*TASK ITEM*
Your job is to report every line of the entries that has "pools".

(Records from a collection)
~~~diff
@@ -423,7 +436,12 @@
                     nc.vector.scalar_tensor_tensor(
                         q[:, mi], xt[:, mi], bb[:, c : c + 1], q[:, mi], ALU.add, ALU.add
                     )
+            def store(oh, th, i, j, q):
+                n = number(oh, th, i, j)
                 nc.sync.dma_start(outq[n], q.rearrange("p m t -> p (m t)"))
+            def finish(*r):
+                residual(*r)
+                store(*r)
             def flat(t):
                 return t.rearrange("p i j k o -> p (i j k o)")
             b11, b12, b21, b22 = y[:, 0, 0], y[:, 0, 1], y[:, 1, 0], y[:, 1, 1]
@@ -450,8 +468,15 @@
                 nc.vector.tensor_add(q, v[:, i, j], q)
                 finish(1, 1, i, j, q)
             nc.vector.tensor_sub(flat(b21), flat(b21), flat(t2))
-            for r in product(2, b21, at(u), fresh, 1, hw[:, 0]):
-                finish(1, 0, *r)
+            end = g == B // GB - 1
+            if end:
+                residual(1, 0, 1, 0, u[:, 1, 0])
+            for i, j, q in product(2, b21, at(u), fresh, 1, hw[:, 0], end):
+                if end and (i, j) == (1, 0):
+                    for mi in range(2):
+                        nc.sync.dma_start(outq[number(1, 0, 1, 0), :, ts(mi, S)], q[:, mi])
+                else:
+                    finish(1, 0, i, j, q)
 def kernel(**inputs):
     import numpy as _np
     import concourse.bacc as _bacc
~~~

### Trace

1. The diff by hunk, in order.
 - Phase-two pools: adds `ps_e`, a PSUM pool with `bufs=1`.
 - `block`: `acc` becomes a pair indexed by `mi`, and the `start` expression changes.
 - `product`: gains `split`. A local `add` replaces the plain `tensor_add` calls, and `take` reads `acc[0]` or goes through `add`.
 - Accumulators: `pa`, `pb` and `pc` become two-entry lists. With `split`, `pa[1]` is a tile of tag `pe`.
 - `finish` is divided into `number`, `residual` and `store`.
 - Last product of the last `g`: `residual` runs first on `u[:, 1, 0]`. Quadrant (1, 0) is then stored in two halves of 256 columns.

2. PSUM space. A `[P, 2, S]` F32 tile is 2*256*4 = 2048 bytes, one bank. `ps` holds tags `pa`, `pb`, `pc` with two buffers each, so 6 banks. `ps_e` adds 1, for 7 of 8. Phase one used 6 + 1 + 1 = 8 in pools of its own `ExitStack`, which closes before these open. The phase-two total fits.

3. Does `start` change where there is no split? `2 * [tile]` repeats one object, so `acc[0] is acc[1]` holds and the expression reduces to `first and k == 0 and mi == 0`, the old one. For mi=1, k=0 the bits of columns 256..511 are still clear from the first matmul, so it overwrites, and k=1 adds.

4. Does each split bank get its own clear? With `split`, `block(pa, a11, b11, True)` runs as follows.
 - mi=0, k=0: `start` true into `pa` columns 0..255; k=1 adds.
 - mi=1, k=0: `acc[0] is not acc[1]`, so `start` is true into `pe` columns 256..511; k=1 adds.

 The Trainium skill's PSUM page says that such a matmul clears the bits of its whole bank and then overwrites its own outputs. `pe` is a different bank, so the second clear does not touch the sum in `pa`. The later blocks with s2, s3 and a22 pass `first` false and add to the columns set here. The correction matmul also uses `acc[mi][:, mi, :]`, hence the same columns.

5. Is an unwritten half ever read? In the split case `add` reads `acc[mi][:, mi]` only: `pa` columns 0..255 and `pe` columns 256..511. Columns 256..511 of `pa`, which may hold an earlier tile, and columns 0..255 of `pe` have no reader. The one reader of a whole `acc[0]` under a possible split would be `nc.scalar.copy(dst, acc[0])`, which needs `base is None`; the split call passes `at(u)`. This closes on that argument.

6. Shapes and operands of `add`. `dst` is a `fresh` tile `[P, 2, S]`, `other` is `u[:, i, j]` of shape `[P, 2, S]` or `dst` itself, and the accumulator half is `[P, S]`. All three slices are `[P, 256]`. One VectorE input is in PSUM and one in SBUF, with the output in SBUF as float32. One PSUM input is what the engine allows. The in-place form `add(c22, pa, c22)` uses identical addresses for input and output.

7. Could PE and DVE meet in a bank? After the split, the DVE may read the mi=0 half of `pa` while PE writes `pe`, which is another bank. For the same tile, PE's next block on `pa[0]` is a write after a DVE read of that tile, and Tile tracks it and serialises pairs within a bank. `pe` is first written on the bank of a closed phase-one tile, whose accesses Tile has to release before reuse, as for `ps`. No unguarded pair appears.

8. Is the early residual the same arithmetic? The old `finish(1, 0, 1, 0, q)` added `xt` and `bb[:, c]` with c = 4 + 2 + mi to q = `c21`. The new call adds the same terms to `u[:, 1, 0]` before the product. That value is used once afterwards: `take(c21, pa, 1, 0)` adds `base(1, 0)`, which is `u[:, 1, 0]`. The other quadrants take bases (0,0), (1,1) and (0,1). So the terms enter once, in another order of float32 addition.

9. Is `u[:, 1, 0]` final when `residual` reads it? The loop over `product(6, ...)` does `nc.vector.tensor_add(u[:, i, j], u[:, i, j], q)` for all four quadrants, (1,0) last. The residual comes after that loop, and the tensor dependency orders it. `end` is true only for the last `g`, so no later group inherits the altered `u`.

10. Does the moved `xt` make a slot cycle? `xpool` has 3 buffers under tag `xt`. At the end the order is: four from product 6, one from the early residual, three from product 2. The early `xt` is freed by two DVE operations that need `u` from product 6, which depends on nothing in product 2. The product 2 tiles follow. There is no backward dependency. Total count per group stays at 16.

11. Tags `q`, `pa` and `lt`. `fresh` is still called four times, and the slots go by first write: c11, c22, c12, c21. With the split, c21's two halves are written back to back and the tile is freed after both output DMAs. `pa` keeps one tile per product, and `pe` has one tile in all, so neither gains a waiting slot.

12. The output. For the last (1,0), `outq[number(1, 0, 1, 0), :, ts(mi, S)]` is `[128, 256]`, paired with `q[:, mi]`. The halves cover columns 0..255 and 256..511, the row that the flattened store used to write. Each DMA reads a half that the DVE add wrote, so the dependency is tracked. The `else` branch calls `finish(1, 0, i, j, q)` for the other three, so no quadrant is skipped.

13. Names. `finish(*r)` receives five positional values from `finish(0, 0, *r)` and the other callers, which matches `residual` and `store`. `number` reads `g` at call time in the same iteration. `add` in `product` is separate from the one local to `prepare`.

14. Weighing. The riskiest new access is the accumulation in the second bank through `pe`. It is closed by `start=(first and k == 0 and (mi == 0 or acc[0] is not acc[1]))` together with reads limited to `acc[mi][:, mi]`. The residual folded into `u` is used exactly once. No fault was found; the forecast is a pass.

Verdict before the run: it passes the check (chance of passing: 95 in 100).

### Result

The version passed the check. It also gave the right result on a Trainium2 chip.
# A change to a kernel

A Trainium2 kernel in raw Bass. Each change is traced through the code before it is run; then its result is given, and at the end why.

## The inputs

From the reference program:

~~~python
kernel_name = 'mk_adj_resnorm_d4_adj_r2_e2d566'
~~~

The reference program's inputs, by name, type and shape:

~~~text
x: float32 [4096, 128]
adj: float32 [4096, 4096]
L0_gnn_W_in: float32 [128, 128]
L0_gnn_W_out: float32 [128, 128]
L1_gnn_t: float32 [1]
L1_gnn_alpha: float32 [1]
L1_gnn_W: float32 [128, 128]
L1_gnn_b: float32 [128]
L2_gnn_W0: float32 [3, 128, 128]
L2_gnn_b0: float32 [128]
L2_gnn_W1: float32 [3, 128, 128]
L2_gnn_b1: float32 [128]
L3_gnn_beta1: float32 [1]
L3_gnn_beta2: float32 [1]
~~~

*RESULT FOR THIS EXERCISE*
 - Phase-two pools: adds `ps_e`, a PSUM pool with `bufs=1`.
2. PSUM space. A `[P, 2, S]` F32 tile is 2*256*4 = 2048 bytes, one bank. `ps` holds tags `pa`, `pb`, `pc` with two buffers each, so 6 banks. `ps_e` adds 1, for 7 of 8. Phase one used 6 + 1 + 1 = 8 in pools of its own `ExitStack`, which closes before these open. The phase-two total fits.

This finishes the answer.